Но удара не последовало, и он, одобренный таким несомненным успехом своей фразы, зачастил:
– А ты – страшный, страшный, Володька, не приведи господь спорить с тобой.
– Вот то-то же, – снисходительно отозвался Лукич, и приятели вновь надолго замолчали, пока одного из них, а именно Мишу, не укусила кровососущая муха.
– Нецензурный случай! – добродушно выругался этот добряк и баловень женщин, обратив к приятелю свое чуть капризное лицо, но тот, оказывается, уже давно говорил совершенно на другую тему, чем мухи.
– Любовь – это великое слово, великое чувство. Особенно первая любовь. Кто испытал первую любовь, тому трудно забыть ее, она возбуждает в нас такие же странные чувства, как окружающая природа, социум, борьба классов, полов.
– Да ты, брат, я вижу, умница, философ, не зря окончил Казанский университет, – рассмеялся Михаил Сидорович, но тут же посерьезнел и добавил: – Ты совершенно прав, Володя, любовь, жизнь, смерть – вот те три кита, на которых держится человечество.
– Но любовь выше всего, – упрямо продолжал Владимир Лукич. – Поверь мне, Миша, ведь я знаю, что говорю.
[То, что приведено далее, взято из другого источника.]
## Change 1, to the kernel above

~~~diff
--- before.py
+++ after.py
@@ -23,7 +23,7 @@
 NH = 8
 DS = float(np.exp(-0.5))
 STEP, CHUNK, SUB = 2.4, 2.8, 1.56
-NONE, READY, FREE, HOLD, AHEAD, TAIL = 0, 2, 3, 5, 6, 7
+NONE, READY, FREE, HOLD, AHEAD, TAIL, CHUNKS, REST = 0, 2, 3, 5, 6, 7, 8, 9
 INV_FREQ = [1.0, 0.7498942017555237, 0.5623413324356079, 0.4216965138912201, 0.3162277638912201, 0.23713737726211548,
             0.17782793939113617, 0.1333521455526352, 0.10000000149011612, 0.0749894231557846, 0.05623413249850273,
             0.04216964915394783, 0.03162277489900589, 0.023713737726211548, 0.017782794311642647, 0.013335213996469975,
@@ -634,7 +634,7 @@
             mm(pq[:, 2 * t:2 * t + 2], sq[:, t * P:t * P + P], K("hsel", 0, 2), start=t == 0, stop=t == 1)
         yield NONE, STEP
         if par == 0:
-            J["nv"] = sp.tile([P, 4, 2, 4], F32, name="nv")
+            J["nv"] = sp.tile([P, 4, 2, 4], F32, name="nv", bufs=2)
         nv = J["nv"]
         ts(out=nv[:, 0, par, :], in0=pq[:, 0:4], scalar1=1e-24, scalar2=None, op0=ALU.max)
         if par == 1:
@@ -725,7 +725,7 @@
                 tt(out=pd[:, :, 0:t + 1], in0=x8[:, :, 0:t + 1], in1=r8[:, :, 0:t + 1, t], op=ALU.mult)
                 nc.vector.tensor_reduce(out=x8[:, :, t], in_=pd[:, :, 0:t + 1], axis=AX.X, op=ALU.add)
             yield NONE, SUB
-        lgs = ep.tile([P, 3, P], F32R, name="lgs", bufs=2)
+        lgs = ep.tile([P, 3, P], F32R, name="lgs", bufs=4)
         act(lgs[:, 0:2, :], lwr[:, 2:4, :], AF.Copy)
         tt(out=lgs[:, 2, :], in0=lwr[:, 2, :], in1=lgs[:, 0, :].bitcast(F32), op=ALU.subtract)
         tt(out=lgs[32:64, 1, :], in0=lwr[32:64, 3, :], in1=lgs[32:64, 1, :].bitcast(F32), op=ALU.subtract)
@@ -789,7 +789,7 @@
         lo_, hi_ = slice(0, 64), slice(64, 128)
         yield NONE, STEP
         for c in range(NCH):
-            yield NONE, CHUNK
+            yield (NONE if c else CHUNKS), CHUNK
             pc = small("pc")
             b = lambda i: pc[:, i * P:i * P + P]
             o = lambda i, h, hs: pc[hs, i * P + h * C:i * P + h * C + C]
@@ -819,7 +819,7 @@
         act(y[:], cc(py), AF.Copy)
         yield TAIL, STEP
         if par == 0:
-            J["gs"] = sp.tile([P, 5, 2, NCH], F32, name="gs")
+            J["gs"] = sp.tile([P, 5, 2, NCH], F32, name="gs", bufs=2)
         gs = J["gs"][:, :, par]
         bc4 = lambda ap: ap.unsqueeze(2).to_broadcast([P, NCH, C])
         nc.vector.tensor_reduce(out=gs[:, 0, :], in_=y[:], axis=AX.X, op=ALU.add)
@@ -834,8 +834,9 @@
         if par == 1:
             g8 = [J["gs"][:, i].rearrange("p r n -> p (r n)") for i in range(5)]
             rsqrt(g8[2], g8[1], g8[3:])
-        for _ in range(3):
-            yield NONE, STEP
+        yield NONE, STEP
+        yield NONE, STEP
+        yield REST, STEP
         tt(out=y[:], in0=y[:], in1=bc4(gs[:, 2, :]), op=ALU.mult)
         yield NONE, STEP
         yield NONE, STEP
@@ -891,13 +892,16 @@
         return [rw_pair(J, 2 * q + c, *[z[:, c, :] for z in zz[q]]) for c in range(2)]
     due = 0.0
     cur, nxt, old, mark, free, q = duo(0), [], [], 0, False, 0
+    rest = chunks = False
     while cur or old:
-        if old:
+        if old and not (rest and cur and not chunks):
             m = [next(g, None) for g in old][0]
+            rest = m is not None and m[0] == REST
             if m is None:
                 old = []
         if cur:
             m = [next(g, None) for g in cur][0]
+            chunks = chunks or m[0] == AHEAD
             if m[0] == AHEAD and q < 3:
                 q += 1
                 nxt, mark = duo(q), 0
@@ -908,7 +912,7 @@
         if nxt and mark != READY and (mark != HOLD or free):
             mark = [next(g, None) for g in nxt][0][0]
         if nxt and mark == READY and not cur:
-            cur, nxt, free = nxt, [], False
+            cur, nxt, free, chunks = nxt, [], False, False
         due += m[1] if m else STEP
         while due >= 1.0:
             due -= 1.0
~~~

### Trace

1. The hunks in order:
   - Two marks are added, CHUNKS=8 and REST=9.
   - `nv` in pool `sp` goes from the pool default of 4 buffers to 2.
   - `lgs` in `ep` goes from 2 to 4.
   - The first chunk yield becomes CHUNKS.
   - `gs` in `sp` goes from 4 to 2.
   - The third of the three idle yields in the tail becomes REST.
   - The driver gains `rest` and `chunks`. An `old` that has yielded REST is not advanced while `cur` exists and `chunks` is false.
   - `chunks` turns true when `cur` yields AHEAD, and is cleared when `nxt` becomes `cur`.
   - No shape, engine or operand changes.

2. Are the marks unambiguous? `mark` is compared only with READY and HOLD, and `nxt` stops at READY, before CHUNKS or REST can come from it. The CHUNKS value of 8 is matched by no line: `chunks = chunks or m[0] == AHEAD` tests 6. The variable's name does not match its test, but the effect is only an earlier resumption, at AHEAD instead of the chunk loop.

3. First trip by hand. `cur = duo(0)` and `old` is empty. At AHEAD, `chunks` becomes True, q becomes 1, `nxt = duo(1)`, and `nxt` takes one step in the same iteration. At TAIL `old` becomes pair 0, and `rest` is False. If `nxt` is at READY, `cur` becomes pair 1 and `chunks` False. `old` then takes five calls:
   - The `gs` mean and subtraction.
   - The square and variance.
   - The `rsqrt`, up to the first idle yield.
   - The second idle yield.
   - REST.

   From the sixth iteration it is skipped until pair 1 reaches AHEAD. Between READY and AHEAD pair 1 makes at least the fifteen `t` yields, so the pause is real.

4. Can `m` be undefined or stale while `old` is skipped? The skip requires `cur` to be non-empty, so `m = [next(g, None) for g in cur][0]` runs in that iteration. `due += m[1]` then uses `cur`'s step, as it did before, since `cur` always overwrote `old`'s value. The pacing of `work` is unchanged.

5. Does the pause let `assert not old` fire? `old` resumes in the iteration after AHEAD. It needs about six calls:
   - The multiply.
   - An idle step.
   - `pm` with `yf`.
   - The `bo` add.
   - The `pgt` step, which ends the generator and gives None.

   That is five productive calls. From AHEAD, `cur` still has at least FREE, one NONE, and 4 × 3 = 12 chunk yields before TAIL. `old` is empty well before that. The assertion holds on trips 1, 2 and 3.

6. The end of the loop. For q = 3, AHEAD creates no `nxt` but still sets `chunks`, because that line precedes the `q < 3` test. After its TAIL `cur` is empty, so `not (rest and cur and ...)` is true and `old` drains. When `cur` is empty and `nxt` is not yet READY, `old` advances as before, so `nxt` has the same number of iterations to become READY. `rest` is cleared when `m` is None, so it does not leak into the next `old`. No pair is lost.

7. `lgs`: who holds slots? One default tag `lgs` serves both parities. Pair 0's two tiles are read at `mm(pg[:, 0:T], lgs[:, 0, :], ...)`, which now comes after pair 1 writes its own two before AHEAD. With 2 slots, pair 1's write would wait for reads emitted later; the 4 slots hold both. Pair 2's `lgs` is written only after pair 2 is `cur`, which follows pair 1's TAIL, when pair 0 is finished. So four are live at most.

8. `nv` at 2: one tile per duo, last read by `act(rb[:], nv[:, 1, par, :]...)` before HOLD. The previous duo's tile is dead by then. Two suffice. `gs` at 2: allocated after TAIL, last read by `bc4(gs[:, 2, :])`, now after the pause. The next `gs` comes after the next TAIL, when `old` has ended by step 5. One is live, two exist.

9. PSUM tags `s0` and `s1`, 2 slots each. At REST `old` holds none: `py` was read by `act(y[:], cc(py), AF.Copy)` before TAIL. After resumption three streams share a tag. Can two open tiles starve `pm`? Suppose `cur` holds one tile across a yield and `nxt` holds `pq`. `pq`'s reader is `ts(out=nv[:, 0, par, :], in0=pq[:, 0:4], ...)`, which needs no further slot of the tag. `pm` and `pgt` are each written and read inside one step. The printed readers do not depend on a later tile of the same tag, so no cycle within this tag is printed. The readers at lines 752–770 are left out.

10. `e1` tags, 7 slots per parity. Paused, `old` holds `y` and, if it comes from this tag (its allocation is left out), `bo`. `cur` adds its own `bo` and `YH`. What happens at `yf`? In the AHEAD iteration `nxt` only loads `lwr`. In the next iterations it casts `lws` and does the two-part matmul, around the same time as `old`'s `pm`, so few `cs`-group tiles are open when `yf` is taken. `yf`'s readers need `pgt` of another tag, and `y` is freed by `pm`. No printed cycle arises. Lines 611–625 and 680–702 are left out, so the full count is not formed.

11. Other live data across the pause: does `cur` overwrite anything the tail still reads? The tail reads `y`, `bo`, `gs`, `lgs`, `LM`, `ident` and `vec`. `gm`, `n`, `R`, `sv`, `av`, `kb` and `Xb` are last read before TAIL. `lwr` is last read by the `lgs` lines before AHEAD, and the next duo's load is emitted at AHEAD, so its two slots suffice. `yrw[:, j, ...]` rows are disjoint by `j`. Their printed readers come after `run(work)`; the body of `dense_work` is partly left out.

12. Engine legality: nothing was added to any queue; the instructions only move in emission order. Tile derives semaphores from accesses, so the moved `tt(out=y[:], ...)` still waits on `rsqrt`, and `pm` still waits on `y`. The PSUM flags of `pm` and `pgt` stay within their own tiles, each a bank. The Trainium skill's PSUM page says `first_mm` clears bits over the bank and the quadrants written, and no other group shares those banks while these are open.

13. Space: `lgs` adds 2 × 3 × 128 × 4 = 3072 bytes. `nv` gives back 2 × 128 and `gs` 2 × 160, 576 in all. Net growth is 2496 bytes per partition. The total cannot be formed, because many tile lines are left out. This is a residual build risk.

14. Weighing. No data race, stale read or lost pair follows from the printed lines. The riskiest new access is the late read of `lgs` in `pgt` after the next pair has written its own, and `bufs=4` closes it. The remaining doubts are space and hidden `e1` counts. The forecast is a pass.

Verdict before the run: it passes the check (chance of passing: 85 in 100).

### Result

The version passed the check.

Ты знаешь, я был участником и демиургом таких кровавых событий, что меня требуется вечно жарить в аду на сковородке, и вот я, грешник, говорю тебе – любовь, мечта.
– Ты имеешь в виду Русю, когда говоришь о любви? – тихо спросил Михаил Сидорович.
Владимир Лукич вспыхнул.
– Зачем так буквально! – резко остановил он кажущегося ему развязным собеседника. – Ведь я говорю не о любви-наслаждении, а о любви-жертве. Руся – это жертва, и ты увидишь, что она сама себя принесет в жертву.
Оба приятеля помолчали.
– А я на днях опять встретил Инсанахорова, и он очень хорошо о тебе отозвался. – Этой фразой Владимир Лукич, казалось, пытался смягчить свою резкость и «умаслить» собеседника.
– Какой это Инсанахоров? Ах да, этот татарин со значком нобелевского лауреата, о котором ты мне говорил? Диссидент этот. Уж не он ли внушил тебе эти «философские» мысли? – скривился Михаил Сидорыч.
– Вполне может быть, – сухо ответил Лукич.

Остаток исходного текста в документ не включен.